Среди сытинских авторов был А.С. Пругавин, и вот он приводит характерный случай из издательской практики той поры, рассказанный якобы самим Сытиным.
«Посмотрел я рукопись, вижу: написано складно, а главное, очень уж страшно. Такие страсти – просто волос дыбом становится. Ну, думаю, эта книга беспременно пойдет. Купил рукопись, заплатил сочинителю пять рублей, отдал в печать. Отпечатали 30000. И что бы Вы думали? Нарасхват! Так понравилась, так понравилась! Приказал еще 60000 печатать. Начали набирать. Вдруг подходит ко мне метранпаж и говорит:
– Что мы наделали-то, Иван Дмитриевич?
– Что такое?
– Да ведь мы Гоголя издали, не спросившись.
И показывает мне… «Страшный колдун» [в действительности «Страшная месть»]… Гоголя»[36].
Сытин читал очень мало и вполне мог не обратить внимания даже на столь вопиющий плагиат, но за ним водились также случаи, когда он утаивал авторское вознаграждение. Вероятно, и сытинскому цензору было не до указаний на авторство Гоголя, ведь он искал в рукописях только вольнодумство да ересь.
В 1882 году, то есть на пятом году издательской самостоятельности, Сытин взял у Шарапова в долг 5 тысяч рублей на открытие своей первой торговой точки – книжной лавки у Ильинских ворот, неподалеку от которых он жил и учениках. Сытин по-прежнему каждый день засучивал рукава, но по мере превращения литографской мастерской на Пятницкой в типографию он все чаще лишь руководил производством, не марая рук типографской краской.

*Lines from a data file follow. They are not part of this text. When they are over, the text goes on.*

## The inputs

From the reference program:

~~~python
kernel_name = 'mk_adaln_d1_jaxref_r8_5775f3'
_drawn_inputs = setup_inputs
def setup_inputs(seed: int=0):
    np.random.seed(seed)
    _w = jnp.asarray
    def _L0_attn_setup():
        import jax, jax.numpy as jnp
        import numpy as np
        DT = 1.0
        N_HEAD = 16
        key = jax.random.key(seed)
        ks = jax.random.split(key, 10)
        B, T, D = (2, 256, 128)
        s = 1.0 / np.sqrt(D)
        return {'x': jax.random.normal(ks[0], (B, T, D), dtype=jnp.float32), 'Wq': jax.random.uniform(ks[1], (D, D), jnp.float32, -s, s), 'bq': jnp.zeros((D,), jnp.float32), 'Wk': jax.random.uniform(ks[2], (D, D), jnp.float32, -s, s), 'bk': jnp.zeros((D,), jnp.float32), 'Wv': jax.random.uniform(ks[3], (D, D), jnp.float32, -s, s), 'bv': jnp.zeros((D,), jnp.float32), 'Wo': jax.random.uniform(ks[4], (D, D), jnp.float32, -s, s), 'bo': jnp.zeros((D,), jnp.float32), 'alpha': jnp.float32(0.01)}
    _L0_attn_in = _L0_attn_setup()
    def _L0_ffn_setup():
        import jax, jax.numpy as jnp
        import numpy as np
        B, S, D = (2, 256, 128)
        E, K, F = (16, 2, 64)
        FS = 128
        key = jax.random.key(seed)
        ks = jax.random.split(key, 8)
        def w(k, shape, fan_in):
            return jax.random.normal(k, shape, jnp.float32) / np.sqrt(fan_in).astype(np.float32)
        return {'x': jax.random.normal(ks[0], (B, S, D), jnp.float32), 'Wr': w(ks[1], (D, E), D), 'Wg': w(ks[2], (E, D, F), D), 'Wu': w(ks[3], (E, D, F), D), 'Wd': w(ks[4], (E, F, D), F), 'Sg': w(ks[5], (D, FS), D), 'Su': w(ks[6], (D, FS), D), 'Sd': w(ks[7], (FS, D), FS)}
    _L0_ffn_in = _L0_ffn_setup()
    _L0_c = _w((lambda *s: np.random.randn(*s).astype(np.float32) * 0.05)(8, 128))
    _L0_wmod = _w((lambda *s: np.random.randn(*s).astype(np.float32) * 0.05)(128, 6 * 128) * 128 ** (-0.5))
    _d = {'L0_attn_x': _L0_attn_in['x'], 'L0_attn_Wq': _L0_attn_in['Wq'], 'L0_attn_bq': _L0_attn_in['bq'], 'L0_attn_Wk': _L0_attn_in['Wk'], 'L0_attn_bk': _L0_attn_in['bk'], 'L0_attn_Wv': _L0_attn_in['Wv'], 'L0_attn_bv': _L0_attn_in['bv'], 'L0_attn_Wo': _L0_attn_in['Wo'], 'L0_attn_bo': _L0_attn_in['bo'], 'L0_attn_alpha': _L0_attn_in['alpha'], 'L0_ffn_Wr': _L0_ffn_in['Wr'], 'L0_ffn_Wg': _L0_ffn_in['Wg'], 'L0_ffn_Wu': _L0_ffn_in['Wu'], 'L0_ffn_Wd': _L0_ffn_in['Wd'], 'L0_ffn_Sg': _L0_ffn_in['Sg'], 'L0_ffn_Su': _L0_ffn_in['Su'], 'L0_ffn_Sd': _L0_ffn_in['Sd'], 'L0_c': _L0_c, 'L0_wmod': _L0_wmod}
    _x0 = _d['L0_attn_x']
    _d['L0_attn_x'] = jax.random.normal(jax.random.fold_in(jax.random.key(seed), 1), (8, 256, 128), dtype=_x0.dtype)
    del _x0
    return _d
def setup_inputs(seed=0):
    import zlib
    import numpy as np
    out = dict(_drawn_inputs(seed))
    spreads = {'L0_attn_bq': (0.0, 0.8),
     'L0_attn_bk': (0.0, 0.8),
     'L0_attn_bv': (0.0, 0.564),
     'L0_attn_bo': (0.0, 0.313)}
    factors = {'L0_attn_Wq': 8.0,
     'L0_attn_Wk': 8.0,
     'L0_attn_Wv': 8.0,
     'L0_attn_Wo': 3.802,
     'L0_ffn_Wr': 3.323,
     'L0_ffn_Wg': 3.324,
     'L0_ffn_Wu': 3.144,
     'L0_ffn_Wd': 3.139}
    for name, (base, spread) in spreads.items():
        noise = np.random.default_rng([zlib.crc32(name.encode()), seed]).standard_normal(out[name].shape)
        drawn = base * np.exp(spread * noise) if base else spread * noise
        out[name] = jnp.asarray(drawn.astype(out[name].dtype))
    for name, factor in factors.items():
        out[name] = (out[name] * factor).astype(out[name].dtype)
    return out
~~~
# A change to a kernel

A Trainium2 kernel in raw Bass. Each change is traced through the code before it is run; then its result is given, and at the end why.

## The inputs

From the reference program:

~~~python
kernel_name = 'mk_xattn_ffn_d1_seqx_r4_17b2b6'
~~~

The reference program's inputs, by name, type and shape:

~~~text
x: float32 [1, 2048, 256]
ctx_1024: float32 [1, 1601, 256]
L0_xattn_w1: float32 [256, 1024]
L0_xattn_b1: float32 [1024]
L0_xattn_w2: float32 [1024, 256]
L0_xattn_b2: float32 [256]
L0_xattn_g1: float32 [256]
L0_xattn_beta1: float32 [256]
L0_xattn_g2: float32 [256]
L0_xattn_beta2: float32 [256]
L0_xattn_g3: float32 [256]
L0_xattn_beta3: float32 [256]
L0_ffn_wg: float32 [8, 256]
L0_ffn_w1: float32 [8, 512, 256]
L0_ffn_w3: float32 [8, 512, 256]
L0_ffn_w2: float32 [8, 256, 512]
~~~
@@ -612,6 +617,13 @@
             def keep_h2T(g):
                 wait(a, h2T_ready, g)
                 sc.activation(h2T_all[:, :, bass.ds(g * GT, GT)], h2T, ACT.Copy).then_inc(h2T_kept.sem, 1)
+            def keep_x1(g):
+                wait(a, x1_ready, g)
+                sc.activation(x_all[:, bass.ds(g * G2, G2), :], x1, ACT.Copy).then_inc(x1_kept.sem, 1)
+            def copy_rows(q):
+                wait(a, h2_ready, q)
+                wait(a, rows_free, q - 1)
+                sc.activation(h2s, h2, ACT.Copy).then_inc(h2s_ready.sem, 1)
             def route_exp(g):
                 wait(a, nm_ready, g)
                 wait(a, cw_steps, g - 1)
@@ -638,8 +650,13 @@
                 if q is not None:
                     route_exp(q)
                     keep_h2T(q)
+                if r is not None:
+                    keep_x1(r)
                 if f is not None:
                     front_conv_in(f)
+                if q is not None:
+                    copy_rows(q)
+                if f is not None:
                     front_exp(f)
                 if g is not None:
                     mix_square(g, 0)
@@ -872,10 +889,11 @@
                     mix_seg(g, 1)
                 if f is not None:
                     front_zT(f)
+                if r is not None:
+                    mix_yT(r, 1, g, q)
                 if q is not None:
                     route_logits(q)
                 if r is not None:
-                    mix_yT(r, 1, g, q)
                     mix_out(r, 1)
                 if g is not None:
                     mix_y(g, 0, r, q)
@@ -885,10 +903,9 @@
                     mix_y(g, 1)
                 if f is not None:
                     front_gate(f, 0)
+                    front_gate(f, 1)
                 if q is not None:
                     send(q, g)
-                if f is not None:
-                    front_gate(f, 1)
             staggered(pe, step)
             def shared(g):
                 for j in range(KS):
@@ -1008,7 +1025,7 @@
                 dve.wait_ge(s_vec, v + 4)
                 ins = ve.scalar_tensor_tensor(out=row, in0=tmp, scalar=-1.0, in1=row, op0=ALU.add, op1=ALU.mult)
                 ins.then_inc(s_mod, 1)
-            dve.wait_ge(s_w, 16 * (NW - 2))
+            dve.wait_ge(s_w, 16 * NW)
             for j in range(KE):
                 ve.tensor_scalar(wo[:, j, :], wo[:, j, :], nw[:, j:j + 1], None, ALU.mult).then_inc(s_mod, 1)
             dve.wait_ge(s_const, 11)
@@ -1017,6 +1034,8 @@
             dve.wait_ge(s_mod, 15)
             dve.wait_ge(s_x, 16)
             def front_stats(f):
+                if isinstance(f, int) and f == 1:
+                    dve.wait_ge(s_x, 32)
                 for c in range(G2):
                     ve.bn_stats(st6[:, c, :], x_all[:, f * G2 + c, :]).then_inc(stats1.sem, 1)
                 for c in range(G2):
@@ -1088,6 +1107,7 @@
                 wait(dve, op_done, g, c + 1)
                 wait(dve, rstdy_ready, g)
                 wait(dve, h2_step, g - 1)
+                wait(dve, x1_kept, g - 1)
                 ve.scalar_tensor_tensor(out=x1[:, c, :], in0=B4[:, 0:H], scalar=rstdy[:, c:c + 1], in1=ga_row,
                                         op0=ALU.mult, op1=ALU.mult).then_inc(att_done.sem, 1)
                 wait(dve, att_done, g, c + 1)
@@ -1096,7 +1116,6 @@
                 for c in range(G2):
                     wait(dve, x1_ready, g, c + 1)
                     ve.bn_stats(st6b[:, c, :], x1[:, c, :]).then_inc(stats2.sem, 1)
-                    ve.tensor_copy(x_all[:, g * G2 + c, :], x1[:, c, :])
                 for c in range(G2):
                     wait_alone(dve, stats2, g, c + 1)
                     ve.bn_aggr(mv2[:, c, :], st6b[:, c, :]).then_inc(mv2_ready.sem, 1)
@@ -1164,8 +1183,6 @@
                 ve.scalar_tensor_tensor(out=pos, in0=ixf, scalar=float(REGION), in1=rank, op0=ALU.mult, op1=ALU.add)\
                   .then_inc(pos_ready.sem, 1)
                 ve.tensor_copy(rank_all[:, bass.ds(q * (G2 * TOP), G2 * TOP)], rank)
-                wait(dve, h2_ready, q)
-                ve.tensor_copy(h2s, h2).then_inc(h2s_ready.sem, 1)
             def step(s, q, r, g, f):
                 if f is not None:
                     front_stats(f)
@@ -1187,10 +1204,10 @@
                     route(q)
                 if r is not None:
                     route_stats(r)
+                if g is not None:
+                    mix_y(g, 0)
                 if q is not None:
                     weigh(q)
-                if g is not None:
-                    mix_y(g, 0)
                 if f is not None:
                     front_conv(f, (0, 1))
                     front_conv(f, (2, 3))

К тому времени обе сестры Сытина обосновались в Москве, и приданое за ними наверняка дал молодой преуспевающий издатель. Одна из сестер вышла замуж за купца И.И. Соколова; в феврале 1883 года он, а также Д.А. Варапаев и В.Л. Нечаев учредили вместе с Сытимым товарищество на вере под фирмой «И.Д. Сытин и К°» с основным капиталом в 75 тысяч рублей[37].

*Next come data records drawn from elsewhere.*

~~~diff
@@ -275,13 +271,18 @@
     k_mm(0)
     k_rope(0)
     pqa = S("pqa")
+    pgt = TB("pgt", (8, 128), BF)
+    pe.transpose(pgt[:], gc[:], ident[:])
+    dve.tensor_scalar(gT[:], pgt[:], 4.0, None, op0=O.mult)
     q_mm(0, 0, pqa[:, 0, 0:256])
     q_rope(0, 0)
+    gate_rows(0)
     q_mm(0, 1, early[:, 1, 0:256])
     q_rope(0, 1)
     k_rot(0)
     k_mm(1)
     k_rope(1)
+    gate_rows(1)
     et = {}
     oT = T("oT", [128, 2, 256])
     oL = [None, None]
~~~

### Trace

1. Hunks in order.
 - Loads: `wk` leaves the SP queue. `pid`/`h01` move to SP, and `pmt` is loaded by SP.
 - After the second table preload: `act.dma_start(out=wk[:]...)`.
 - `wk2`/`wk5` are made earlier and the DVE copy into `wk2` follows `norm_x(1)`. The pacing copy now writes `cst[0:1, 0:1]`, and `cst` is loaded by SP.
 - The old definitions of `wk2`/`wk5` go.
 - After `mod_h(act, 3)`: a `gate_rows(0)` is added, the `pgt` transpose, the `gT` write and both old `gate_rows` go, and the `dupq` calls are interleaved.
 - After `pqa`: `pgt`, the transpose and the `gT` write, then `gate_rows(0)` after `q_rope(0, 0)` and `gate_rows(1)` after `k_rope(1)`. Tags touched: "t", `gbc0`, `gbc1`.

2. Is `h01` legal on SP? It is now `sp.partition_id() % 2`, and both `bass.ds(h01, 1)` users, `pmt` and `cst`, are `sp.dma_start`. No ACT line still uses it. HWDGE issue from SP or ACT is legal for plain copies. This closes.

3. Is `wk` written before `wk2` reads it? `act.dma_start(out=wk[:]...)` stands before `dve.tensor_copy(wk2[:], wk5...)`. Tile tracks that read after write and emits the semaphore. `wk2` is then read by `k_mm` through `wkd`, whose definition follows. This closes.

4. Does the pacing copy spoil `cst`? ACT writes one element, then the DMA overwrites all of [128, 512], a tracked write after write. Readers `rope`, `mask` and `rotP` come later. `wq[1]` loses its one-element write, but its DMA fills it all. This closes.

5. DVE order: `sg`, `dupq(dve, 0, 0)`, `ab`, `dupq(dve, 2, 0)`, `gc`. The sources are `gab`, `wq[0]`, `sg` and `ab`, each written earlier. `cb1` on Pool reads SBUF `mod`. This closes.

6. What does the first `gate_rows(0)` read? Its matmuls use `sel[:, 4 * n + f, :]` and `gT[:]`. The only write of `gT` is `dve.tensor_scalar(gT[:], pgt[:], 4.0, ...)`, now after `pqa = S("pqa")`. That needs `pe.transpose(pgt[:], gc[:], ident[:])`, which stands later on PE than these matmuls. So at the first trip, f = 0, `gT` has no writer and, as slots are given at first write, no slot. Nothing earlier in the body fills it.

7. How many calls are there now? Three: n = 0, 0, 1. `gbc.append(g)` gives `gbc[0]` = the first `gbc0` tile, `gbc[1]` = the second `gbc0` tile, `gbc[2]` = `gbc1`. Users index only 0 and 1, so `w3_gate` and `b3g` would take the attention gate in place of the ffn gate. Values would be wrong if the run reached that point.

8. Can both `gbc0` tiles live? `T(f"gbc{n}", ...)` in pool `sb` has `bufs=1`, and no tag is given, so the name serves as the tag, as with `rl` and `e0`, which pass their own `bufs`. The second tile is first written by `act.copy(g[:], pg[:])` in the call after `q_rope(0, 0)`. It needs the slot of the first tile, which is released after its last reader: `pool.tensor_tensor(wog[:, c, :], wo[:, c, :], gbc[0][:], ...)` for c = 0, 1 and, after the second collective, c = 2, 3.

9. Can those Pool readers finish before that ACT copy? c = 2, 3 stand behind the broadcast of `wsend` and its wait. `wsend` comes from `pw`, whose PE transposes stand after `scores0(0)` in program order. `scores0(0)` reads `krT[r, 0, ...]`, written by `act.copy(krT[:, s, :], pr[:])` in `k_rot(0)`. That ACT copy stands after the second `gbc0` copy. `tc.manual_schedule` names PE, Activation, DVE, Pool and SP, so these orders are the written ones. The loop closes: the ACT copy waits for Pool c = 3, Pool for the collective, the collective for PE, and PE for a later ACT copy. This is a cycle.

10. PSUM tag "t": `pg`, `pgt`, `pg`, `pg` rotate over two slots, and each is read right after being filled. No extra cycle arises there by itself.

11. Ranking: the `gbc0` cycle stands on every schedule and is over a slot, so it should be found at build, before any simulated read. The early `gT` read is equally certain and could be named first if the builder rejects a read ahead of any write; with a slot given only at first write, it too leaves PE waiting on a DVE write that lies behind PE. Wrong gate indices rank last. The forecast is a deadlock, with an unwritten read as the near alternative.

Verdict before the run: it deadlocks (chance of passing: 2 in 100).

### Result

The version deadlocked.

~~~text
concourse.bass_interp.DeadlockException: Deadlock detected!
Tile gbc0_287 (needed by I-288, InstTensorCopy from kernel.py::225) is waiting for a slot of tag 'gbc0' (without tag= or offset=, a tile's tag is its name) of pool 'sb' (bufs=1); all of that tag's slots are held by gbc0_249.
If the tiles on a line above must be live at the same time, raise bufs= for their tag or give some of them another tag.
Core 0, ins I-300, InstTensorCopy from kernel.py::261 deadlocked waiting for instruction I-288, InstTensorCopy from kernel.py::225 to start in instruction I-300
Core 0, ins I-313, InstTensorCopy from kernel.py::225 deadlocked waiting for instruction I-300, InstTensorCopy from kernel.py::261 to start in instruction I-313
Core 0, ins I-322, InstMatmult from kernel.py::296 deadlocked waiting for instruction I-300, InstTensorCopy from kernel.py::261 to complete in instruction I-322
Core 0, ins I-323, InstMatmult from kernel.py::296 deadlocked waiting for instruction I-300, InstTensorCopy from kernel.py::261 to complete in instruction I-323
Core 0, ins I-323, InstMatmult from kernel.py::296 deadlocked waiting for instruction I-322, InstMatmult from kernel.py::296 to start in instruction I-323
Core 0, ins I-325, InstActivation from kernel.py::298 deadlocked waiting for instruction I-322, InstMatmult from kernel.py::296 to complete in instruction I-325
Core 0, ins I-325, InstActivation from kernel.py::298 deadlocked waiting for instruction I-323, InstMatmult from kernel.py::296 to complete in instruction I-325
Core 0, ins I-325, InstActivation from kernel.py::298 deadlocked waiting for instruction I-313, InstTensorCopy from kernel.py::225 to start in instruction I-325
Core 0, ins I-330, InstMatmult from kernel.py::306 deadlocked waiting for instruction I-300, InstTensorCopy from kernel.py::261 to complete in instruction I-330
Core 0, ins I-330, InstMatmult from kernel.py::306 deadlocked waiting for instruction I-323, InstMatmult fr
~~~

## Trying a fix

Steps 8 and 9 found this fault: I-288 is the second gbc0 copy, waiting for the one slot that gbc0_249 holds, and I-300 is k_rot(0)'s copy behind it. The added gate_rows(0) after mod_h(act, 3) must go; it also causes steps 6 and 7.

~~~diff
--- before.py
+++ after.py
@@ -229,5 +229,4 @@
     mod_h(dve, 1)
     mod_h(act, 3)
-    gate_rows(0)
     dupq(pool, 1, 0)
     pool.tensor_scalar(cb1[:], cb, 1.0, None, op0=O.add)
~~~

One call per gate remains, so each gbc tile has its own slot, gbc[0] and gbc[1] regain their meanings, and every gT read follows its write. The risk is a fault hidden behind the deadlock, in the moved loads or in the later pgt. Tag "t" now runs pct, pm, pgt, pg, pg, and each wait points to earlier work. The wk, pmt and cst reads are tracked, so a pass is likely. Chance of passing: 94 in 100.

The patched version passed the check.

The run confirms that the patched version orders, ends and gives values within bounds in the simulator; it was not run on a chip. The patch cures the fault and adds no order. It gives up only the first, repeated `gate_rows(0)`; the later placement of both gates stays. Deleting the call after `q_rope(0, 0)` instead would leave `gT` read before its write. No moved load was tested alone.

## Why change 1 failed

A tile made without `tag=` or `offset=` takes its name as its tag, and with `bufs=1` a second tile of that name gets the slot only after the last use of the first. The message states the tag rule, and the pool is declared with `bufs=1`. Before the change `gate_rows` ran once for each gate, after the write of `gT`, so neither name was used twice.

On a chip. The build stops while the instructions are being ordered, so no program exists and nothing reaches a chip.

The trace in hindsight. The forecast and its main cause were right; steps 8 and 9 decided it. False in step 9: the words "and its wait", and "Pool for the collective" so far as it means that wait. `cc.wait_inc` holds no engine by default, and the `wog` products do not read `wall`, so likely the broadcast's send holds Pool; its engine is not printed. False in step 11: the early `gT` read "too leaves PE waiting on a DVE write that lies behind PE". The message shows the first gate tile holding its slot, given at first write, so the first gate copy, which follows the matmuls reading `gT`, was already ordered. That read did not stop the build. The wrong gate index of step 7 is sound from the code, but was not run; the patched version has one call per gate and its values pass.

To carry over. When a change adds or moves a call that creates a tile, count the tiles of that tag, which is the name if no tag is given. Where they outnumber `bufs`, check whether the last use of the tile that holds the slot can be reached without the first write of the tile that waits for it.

За это подкрепление со стороны Сытин на первых порах принимал некоторые советы по финансовой части, но оставался полновластным хозяином части издательской. Продав фирме свою книжную лавку и типографию за 36 тысяч рублей, он приобрел 48 процентов акций и стал именоваться председателем Правления. В декабре того же года он купил у Чехова права на прекрасную книгу «Повести и рассказы», которую издаст в конце 1884 года[38]. Не пройдет и еще двух лет, как ему удастся получить для своей фирмы «высочайшее утверждение», что, помимо других привилегий, обеспечит ей предпочтительное положение в конкуренции за правительственные заказы. Возможно, причиной такой милости была теплая встреча с царем на выставке, однако злые языки впоследствии станут утверждать, и весьма убедительно, что Сытин дал большую взятку[39].
Сытин был не из тех, у кого капитал лежал мертвым грузом, поэтому он открыл вторую книжную лавку и перекупил издательское дело некоего Орлова, получив в результате пять его печатных машин, шрифт и весь наличный товар. Но самым выгодным для фирмы предприятием Сытина в 1884 году стал выпуск новой ходкой продукции – календаря, мысль о котором занимала его уже пять лет.

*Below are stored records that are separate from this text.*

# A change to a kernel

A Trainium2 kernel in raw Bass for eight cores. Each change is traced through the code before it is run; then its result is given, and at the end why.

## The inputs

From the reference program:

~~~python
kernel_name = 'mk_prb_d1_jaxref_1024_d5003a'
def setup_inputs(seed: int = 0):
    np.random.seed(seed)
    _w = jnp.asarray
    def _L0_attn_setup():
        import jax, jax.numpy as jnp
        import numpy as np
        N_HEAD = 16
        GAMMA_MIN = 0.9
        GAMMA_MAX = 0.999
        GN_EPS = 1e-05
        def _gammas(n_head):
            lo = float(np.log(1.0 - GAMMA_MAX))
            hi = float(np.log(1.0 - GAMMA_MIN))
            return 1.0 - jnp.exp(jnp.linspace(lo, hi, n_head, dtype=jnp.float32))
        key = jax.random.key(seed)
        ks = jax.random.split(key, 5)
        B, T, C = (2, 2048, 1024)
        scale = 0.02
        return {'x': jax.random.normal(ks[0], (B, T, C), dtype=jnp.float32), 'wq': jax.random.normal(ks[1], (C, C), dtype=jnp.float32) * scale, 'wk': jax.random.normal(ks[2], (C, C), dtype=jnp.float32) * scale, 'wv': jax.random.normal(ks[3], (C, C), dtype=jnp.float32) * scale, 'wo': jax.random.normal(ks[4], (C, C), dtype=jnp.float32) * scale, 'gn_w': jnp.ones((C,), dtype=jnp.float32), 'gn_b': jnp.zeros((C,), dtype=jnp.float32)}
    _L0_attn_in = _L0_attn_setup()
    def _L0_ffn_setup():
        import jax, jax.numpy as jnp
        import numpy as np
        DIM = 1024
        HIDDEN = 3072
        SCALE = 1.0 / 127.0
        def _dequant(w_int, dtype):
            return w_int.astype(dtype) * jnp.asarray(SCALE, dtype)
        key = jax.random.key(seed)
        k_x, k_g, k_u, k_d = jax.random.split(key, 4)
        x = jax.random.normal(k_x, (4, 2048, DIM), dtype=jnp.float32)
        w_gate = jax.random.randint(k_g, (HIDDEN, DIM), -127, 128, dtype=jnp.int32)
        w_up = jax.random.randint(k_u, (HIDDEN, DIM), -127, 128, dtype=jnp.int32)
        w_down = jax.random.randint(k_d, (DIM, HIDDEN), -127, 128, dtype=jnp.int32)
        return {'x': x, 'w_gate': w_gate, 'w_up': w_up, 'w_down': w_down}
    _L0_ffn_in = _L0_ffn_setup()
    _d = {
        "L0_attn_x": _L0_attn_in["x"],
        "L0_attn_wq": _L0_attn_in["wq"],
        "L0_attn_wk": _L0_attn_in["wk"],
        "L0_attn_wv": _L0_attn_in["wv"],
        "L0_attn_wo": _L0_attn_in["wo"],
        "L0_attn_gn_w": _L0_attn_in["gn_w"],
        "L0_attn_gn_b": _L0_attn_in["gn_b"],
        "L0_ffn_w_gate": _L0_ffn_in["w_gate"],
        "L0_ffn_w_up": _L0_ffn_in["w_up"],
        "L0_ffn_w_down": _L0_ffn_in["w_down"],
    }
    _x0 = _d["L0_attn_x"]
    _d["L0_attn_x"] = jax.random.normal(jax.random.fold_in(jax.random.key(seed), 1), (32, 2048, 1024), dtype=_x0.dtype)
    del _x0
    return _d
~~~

Календари были обязательной принадлежностью обихода для всех, кто имел хоть маломальский достаток, а печатать их в России начали не позднее XVI века[40]. В начале XVIII века, дабы искоренить астрологические календари, заклейменные церковью как языческие, а также календари с опасной политической окраской, Петр Великий передал исключительное право на их издание Академии Наук. В начале XIX столетия эта монополия была подтверждена, и Академия продолжала оставаться единственным учреждением с правом на издание календарей в России вплоть до 1865 года, когда реформа цензуры открыла поле деятельности для частных фирм. Тогда первенство по этому виду продукции захватил московский издатель А. Гатцук, а для таких книгоиздателей, как А.С. Суворин, издание календарей служило как бы побочным промыслом.